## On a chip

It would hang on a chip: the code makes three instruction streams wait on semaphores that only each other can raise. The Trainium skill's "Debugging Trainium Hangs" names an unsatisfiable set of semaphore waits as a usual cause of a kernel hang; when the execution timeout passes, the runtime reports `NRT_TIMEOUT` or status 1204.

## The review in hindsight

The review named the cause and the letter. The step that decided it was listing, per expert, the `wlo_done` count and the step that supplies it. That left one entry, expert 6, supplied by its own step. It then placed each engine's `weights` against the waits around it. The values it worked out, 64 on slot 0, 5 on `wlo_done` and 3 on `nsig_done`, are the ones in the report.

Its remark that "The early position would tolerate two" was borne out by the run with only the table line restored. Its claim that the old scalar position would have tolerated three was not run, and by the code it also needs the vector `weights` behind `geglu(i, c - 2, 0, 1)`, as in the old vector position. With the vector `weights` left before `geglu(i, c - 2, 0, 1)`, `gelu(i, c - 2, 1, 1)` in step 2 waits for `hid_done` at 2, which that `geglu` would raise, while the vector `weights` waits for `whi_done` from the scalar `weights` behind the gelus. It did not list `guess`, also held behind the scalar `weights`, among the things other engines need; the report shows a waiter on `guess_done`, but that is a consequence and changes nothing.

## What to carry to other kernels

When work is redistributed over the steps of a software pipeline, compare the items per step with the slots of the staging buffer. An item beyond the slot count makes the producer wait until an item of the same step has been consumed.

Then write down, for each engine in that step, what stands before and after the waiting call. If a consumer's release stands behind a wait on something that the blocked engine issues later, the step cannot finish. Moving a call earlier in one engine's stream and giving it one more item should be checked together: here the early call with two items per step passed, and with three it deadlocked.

Work task ▸ Only the lines holding the word "raise" belong in the answer; copy them from the listing above.

Answer space ▸
It would hang on a chip: the code makes three instruction streams wait on semaphores that only each other can raise. The Trainium skill's "Debugging Trainium Hangs" names an unsatisfiable set of semaphore waits as a usual cause of a kernel hang; when the execution timeout passes, the runtime reports `NRT_TIMEOUT` or status 1204.
Its remark that "The early position would tolerate two" was borne out by the run with only the table line restored. Its claim that the old scalar position would have tolerated three was not run, and by the code it also needs the vector `weights` behind `geglu(i, c - 2, 0, 1)`, as in the old vector position. With the vector `weights` left before `geglu(i, c - 2, 0, 1)`, `gelu(i, c - 2, 1, 1)` in step 2 waits for `hid_done` at 2, which that `geglu` would raise, while the vector `weights` waits for `whi_done` from the scalar `weights` behind the gelus. It did not list `guess`, also held behind the scalar `weights`, among the things other engines need; the report shows a waiter on `guess_done`, but that is a consequence and changes nothing.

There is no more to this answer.